VEP6: blurry definition for the term #calibration

Wed May 12 09:37:55 CEST 2021

Hi,

On Tue, May 11, 2021 at 10:03:26AM -0700, Patrick Dowler wrote:
> You can make the above ~sentence without worrying about the extra words a
> natural language uses and everyone knows what it means. Specifically,
> everyone naturally assumes that the first first ... means "is a" (present).
> However, with calibration it isn't so clear:
> 
> {link} ... #calibration ... #this
> 
> The debate here is whether that ~sentence means "is a" (not yet applied) or
> "was a" (applied). The relationship is #calibration in both cases and while
> it is tempting to restrict the meaning to the actionable "is a" (present
> tense) I think that kind of approach means we more or less double the
> number of terms: isCalibration and wasCalibration? ugh.

Frankly, I'd not worry so much about these extra terms -- the
vocabulary will not explode either way, so the cost isn't terribly
high, in particular because we have a hierarchy, and so the number of
root terms (i.e. those without a parent) in a way is more important
than the total number of terms; in particular, I don't think the
#flat, #bias, and #dark won't be needed in a prospective
#instrumental-signature (for "progenitor that's not the raw data")
concept.

Having the two concepts "Was used in calibration" and "Can be used
for calibration" separate in datalink, on the other hand, has a clear
benefit in terms of the main use case for the semantics column,
filtering.  You'll fold out links in the "Was used" concept if
you want to debug the data set, and you'll fold out links in
"Can be used" if you want to produce a more refined version of #this.

[In case you're wondering about "fold out", see again the
presentation of a datalink document as in
http://dc.g-vo.org/flare_survey/q/mdl/dlmeta?ID=ivo%3A//org.gavo.dc/~%3Fflare_survey/data/plates/ESO040_004362.fits;
to see the sort of difference that foldability makes, try viewing
this in TOPCAT or with javascript disabled]

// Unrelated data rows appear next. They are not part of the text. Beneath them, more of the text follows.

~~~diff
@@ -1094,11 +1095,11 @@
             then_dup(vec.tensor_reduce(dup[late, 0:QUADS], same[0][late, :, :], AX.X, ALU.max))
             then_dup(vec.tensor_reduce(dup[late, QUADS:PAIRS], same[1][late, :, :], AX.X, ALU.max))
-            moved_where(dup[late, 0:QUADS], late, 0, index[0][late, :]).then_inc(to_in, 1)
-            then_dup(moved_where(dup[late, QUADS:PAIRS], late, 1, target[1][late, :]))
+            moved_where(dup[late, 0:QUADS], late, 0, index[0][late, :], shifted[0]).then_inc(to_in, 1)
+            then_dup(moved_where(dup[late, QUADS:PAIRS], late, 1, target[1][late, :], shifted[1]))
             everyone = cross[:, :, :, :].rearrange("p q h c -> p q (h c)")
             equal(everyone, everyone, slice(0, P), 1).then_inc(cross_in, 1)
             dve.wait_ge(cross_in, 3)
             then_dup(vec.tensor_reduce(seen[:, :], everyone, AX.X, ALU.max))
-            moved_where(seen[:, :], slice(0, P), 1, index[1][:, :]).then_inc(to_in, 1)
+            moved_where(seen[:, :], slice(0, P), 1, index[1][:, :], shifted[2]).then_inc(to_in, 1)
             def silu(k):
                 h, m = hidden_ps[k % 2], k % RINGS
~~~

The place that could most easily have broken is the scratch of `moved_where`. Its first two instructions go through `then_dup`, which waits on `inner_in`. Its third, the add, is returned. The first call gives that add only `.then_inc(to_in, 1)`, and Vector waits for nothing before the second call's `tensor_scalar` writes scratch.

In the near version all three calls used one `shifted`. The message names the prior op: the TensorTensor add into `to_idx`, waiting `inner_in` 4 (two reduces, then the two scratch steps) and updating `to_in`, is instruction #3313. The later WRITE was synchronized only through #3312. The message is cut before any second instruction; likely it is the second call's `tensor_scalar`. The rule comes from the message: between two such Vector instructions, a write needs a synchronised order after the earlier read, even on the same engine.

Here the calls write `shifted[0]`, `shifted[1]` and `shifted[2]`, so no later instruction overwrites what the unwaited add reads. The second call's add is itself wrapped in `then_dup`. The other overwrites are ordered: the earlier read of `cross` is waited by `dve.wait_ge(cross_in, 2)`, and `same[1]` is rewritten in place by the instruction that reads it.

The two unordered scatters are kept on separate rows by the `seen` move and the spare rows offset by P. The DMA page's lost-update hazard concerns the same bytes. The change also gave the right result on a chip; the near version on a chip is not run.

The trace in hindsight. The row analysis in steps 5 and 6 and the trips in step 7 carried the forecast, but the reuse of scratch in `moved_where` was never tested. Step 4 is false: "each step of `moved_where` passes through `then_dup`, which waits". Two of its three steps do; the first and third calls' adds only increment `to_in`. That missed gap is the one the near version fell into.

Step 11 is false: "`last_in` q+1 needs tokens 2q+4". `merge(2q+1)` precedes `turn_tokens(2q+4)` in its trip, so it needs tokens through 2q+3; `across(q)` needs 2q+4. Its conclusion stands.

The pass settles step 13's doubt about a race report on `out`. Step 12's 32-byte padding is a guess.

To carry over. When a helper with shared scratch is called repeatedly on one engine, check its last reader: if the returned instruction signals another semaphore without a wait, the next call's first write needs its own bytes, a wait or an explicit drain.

So, dropping this distinction hurts a lot.  Plus, as I said, it's
almost impossible conceptually, as I still cannot see a way to
organise #progenitor and #calibration into a tree then.  #calibration
⊂ #progenitor is out because the "Can be used" clearly isn't a
#progenitor, but #calibration clearly isn't distinct from #progenitor
either.

We won't fix this by saying #progenitor is "#this, only rawer", because
the concept "Is used in the provenance chain" still exists (even if
we've not labelled it yet) and quote likely will eventually get a
term.  Not caring now will give us a lot of headache later, because
we can't make that concept then.

> I have been convinced that the terms in a vocabulary shouldn't worry about
> present or past tense. The definition should be flexible enough to convey

I think the question of tense is confusing rather than clarifying
here, because the way we've built the vocabulary, the terms look like
nouns while they are really verb phrases (i.e., they contain some
sort of verb).  Taking out the verb may seem to simplify things, but
it really kills the semantics.

It's a lot more useful to think of the terms as labels for sets of
links (which nicely induces foldability when the sets mutually
disjuct xor hierarchical).  Our future selves will be grateful if
we're not cavalier here.

> I think other commenters generally agreed that tense doesn't apply because
> we are not trying to reproduce the provenance. Can we modify VEP-006 to
> remove any sense of a tense restriction? I would propose a minor
> clarification, 2 options:
> 
> #calibration : resource to calibrate the primary data
> #calibration: resource that has or can be used to calibrate the primary data

The trouble is that we're not doing natural-language semantics here
but formal semantics.  So, before figuring out how to explain to
humans what we mean we need to figure out what we'll tell the
computer (who, really, is the consumer of this information).  This is
what I tried to express in my four alternatives.  We will just *have*
to choose among them; you can't cheat the computer.  I'll try again,
explaining the options a bit differently and adding what I think Paul
and Pat were driving at as (e)

(a) We forget about VEP-006 and the clarification of #calibration,
hoping things will work themselves out as people actually use the
stuff and there are more interfaces that better expose the trouble
with the status quo.

(b) #calibration is a child of #progenitor (and we can think about
adding the VEP-006 concept(s) as children of #auxiliary, i.e., files
aiding in the use of #this).  Again, would work perfectly for me, but
I'll only make a VEP for that if we can approach consensus there.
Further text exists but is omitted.